La formación de los futuros sacerdotes se confió al clero del Patriarcado Latino hasta la Primera Guerra Mundial. A causa de la guerra, el seminario quedó abandonado y sólo tres seminaristas volvieron a ordenarse sacerdotes, tras lo cual se cerró temporalmente para llevar a cabo una renovación muy necesaria. El Patriarca Barlassina reabrió el Seminario Mayor en 1920 con 7 seminaristas, y en 1921 reabrió el Seminario Menor con 18 seminaristas. Muchos de los sacerdotes del Patriarcado habían muerto o se habían visto obligados a marcharse durante la Gran Guerra, por lo que, en octubre de 1921, S.B. Barlassina confió el seminario al buen cuidado de los monjes benedictinos alemanes de la Abadía de la Dormición. En 1932, los Padres del Sagrado Corazón de Betharram, congregación francesa, sustituyeron a los benedictinos. En 1976, el ministerio de la formación fue confiado de nuevo al clero patriarcal diocesano.

La vida del seminario se ha visto enriquecida a lo largo de los años por los cuidados y la dedicación desinteresada de las religiosas: las Hermanas de San Carlos Borromeo (1921-1929), las Hermanas de Santa Dorotea de Vicenza (1929 a 1980), las Hermanas de Nuestra Señora de la Merced (2008-2013), y ahora las Siervas del Señor y Nuestra Señora de Matara.

Actualmente, el clero y el personal del seminario se encargan tanto del Seminario menor como del mayor. El Seminario menor reúne a jóvenes, de todas las regiones de la diócesis, que están interesados en explorar una vocación al sacerdocio. Los estudiantes de los grados 9 a 12 reciben una formación académica tradicional y son introducidos gradualmente a una vida centrada en la oración, la comunidad y el discernimiento. El rigor académico del Seminario menor, junto con la formación espiritual y humana que reciben los seminaristas, les prepara para entrar en el Seminario mayor o para seguir otros estudios.

La formación en el Seminario Mayor es más que un curso de estudio; es más bien un viaje a través de varias etapas distintas de desarrollo a través de las cuales el seminarista se sumerge en las prácticas espirituales y comunitarias que son esenciales para el sacerdocio católico. A través de la liturgia, la oración, la enseñanza y la vida comunitaria, los seminaristas aprenden a vivir en la presencia de Dios.

El seminario está afiliado a la Universidad Pontificia Lateranense de Roma desde el 3 de mayo de 1967. Esta afiliación permite a los estudiantes que completan el programa recibir una licenciatura en Teología. En 2010, el seminario fue reconocido oficialmente como institución de enseñanza superior por el Ministerio de Educación palestino, lo que implica que el título de licenciatura otorgado a los seminaristas está oficialmente reconocido por el Estado de Palestina. El plan de estudios del Seminario Mayor comprende un año propedéutico de formación espiritual, discernimiento y estudio de la lengua francesa, dos años de filosofía, un año en el Seminario de San José (Nueva York), tres años de estudios teológicos, un año de experiencia pastoral y un año de preparación a la ordenación.

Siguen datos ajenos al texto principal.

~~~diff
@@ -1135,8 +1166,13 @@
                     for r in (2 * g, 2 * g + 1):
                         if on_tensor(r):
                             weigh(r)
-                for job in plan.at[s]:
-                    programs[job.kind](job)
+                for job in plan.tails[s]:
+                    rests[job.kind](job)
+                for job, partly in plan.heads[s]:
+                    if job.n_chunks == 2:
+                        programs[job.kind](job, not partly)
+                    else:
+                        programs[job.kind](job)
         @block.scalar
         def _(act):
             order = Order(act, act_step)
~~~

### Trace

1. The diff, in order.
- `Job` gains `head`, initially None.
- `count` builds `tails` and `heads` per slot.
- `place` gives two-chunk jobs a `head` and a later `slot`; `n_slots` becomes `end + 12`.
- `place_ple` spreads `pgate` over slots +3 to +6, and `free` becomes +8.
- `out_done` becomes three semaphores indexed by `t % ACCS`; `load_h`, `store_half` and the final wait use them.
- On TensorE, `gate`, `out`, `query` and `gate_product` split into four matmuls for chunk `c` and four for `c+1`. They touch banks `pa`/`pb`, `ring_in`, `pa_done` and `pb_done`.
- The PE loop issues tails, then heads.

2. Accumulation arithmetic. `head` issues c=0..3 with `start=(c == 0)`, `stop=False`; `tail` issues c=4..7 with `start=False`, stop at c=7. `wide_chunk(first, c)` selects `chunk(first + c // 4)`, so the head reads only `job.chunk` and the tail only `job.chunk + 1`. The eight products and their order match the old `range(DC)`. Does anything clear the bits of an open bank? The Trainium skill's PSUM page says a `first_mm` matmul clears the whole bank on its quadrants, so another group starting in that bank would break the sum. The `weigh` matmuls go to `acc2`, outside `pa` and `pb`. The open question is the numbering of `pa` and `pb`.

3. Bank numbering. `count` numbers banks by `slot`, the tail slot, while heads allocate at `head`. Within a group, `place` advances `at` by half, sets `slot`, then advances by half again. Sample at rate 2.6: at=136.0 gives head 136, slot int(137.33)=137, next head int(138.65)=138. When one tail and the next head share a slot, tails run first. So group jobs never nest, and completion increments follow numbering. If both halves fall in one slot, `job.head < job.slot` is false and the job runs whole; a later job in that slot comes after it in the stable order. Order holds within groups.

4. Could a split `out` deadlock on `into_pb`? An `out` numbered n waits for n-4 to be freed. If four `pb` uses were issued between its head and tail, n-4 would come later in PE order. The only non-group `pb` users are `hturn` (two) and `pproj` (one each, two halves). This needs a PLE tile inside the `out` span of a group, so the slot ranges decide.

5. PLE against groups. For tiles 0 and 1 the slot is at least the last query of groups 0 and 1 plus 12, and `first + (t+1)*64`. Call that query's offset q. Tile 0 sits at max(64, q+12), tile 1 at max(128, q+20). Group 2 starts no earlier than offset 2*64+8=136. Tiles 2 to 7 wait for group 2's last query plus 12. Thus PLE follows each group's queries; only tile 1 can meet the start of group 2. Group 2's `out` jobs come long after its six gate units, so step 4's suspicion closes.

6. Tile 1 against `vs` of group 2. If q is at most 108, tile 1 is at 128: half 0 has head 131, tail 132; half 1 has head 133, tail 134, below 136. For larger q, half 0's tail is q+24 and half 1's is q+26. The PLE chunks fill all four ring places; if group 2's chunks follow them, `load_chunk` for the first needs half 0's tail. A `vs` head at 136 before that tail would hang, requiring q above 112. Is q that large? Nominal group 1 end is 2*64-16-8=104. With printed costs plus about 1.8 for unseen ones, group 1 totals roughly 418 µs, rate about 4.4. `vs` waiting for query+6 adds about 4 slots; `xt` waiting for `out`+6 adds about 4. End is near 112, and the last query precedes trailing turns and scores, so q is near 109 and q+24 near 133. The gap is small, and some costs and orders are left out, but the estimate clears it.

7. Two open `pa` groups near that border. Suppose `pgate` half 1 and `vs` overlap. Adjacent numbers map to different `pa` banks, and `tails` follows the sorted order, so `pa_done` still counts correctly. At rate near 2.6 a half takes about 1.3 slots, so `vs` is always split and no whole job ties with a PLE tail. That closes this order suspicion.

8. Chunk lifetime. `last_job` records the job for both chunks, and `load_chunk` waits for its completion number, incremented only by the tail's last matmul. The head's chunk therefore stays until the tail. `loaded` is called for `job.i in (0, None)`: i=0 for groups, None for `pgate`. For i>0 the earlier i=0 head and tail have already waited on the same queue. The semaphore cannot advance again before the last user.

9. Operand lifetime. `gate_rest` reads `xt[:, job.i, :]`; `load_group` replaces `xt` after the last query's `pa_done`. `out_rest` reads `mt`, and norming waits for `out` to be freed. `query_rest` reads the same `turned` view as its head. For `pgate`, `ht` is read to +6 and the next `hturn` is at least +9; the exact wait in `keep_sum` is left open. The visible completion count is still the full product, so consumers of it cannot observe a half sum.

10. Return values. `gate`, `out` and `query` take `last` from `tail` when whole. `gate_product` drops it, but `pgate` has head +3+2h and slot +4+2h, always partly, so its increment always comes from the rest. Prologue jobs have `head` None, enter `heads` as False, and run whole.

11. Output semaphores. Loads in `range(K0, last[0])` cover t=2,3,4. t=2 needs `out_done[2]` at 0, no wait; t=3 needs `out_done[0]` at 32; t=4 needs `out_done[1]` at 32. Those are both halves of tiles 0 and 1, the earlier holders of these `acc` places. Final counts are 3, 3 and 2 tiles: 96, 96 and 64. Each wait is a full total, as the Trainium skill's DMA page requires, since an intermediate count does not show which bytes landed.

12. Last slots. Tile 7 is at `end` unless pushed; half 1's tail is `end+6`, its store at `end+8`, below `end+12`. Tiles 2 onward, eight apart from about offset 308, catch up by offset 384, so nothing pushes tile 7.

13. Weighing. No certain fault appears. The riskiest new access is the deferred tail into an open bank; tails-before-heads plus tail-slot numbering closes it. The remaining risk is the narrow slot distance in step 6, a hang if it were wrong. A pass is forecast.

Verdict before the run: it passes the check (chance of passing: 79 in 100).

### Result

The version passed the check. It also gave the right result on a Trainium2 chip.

Los programas de estudio y de formación se basan en la Ratio Fundamentalis (2017), la Exhortación Apostólica Pastores Dabo Vobis, el Ordo de la Pontificia Universidad Lateranense y la Ratio Studiorum del Seminario que fue actualizada en 2016 y publicada en el Calendario Académico General. Los cursos se imparten en árabe, inglés y francés.

Los santos patronos del Seminario son Nuestra Señora de la Inmaculada Concepción, San José, San Francisco Javier y Santa Teresa de Lisieux. Con tan buenos patrones y con la gracia de Dios, el seminario ha formado a 289 sacerdotes, entre ellos 15 obispos y 3 patriarcas: Giacomo Giuseppe Beltritti, Michel Sabbah y Fouad Twal. Fundado principalmente para formar al clero local, el seminario ha estado tradicionalmente, y sigue estando, abierto a estudiantes de otras instituciones y países que deseen prepararse in situ para el servicio de la Iglesia en Tierra Santa.